Die Rishis, die großen Seher in Indien, und die erhabenen Weisen, aus deren Lehren die verschiedenen Religionen hervorgegangen sind, sowie die ihnen nachgefolgten Mystiker haben uns vorgelebt wie es geht und Wege aufgezeigt.

Wahre Religion ist in ihrer Essenz ein vollständiger Weg zur letztendlichen Wahrheit und Wirklichkeit. Aber dieser Weg kann nur zur Vollendung führen, wenn er im eigenen Inneren praktiziert und erfahren wird. Ohne diese lebendige Erfahrung bleibt er Theorie. Die großen Meister sagen, dass wir sämtliche heiligen Schriften studieren und sogar auswendig lernen können, dadurch aber nicht zur Befreiung finden, wenn wir nicht selber Meditation und Kontemplation praktizieren.

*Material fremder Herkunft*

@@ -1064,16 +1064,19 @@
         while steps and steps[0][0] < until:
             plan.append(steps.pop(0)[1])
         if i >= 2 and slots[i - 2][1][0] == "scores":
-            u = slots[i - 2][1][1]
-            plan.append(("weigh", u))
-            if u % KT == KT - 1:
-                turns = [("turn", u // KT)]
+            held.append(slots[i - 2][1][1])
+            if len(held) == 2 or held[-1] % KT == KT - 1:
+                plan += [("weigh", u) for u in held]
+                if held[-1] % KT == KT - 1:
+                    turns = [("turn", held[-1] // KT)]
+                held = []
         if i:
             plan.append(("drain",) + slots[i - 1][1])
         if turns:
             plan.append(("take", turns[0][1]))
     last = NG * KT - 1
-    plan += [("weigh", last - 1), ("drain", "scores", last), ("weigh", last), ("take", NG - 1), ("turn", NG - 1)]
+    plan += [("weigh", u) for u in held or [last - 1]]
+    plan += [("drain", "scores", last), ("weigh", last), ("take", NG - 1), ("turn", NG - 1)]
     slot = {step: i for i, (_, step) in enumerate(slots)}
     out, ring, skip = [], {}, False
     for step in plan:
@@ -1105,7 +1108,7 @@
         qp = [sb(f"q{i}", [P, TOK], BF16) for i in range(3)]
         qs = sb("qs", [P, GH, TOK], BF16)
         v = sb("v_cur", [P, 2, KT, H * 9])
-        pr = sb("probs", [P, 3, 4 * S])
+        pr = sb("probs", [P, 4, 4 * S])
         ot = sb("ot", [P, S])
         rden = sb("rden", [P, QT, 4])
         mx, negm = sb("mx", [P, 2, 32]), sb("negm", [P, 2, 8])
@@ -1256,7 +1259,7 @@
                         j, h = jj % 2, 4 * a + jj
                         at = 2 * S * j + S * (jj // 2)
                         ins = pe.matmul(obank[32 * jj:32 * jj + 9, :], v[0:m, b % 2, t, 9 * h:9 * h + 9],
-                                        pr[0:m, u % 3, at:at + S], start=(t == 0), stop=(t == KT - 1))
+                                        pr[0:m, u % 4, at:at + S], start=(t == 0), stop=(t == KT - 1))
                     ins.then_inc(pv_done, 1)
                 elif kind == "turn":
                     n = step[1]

Heute finden viele westliche Menschen ihre Erfüllung in östlichen Weisheitslehren. Der Weg der Mystik wird gerade wiederentdeckt, auch durch den Austausch zwischen Ost und West. Und wenn wir genau schauen, erkennen wir, dass der buddhistische Weg ein solcher direkter, tiefgründiger, experimenteller Weg ist – vorausgesetzt, wir folgen einer Praxislinie und nicht dem philosophischen Überbau, der sich im Zeitraum von 2.000 Jahren entwickelt hat.

Das Besondere an der buddhistischen Lehre – wie an allen indischen Traditionen – ist, dass sie frei ist von dogmatischen Aussagen, dafür aber klar, logisch nachvollziehbar und erlebbar. Der Buddha hat seine Nachfolger immer dazu animiert, nicht blind zu glauben, was er sagt, sondern im Vertrauen auf seine Verwirklichung selbst zu praktizieren und so die Wahrheit im eigenen Inneren zu erfahren: Dann weißt du… Und das ist es, was uns letztendlich zur Befreiung, zum unvergänglichen Glück führt.

Eine weitere Besonderheit des Buddha-Dharma ist der nicht-dualistische Ansatz der religiösen und spirituellen Praxis, der über innere Reinigung, Transformations-Praktiken und die Vertiefungen, die Jhanas (Pali), zu einer tiefgreifenden Verwandlung führen kann. Diesen Weg der Erfahrung und inneren Transformation, aus der heraus dann die Aktivität in der Welt erfolgt, gibt es in jeder Religion und ist das Kennzeichen der Essenz der mystischen Traditionen. Nicht-Dualität bedeutet hier, dass es keine Zweiheit gibt, sondern dass der wahre Meister in uns selbst ist: der Buddha bzw. der Dharma in uns – im Sinne von letztendlicher Wahrheit, von Todlosigkeit, den wir freilegen müssen, indem die Kleshas, die Herzenstrübungen, beseitigt werden.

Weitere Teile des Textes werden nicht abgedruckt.